Malam ini ayah kembali mengungkit masalah tentang Edwin. Kayla hanya diam namun sudah pasti amat mendengarkan. Kisah tentang Edwin amat menarik hatinya. Sudahlah tampan, jagoan pula.
“Ada yang acuh tapi butuh nih, kayaknya.” Sindir Antoni menatap ke arah Kayla sambil senyum-senyum. Nah, mulai lagi, kan? Kakak sableng satu ini amat suka menggoda adiknya.
“Naaahhh…pura-pura marah lagi. Padahal dalam hatinya hmm...pingin benar tau siapa itu Edwin. Ganteng, kan? Tuh, lihat wajah Kayla. Malu malu mauu. Bener kan, kalau kamu naksir dia? Hayo ngaku.?!“
Ayah terkekeh-kekeh. Juga ibu.
“Ngomong-ngomong, ayah setuju nggak, bila burung merak yang angkuh ini kusuruh jinakin ma Edwin?” Lanjut Antoni meledek, lalu tertawa ngakak. Ibu geleng-geleng kepala, melihat ulah putranya.

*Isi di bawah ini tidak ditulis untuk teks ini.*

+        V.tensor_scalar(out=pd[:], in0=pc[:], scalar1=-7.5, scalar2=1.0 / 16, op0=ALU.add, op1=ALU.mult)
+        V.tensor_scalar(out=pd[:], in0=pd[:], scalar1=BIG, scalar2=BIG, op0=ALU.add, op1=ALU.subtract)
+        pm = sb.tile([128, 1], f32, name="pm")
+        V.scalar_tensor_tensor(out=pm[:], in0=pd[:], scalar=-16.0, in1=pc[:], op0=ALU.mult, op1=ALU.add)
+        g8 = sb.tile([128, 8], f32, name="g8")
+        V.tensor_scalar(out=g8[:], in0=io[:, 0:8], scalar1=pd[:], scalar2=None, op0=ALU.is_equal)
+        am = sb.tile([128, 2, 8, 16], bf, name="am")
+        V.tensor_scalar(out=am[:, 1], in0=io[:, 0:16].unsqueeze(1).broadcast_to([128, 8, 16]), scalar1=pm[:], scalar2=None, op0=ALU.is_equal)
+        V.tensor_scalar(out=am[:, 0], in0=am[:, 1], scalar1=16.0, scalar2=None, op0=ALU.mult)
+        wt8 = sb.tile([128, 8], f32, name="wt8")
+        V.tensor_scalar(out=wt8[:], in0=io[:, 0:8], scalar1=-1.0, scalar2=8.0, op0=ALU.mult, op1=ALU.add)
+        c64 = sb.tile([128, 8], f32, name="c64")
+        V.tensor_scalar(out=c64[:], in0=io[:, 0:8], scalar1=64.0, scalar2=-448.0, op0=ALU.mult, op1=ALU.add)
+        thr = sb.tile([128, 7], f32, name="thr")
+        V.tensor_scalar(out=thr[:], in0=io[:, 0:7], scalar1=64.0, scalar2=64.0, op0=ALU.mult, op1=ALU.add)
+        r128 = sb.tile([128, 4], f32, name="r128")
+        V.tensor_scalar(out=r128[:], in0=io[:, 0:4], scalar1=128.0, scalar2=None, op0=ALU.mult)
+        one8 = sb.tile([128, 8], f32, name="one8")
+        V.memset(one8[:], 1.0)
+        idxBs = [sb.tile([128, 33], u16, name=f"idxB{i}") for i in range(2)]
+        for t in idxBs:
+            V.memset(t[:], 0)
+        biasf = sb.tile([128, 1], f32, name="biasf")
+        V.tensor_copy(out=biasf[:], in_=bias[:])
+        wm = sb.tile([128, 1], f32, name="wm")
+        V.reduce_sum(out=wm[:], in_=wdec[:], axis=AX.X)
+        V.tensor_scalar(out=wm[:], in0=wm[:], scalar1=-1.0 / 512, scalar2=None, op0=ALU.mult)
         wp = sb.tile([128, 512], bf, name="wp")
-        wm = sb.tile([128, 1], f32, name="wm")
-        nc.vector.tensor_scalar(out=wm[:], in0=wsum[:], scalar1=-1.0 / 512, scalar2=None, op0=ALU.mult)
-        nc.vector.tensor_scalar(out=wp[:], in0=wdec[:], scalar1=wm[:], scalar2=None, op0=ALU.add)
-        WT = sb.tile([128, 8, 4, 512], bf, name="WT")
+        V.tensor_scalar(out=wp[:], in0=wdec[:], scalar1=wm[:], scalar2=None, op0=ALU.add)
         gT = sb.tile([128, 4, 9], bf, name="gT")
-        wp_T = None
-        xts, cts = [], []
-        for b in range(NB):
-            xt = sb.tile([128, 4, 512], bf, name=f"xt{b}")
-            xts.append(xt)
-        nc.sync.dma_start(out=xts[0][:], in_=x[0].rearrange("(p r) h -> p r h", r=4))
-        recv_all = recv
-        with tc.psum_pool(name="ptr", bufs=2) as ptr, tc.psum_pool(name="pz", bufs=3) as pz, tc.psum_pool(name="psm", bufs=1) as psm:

“Ayah sih lebih dari setuju.” Jawab ayah.
“Kalau Ibu setuju-setuju-setuju.” Balas ibu tak mau kalah.
“Nggak lucu!!!” Pekik Kayla merengut. Semua malah tersenyum lucu melihatnya, hingga Kayla makin gondok. Terutama pada Antoni.
“Ha ha ha ha ha…lucu…ha ha ha...” Seru Anton masih sambil ngakak.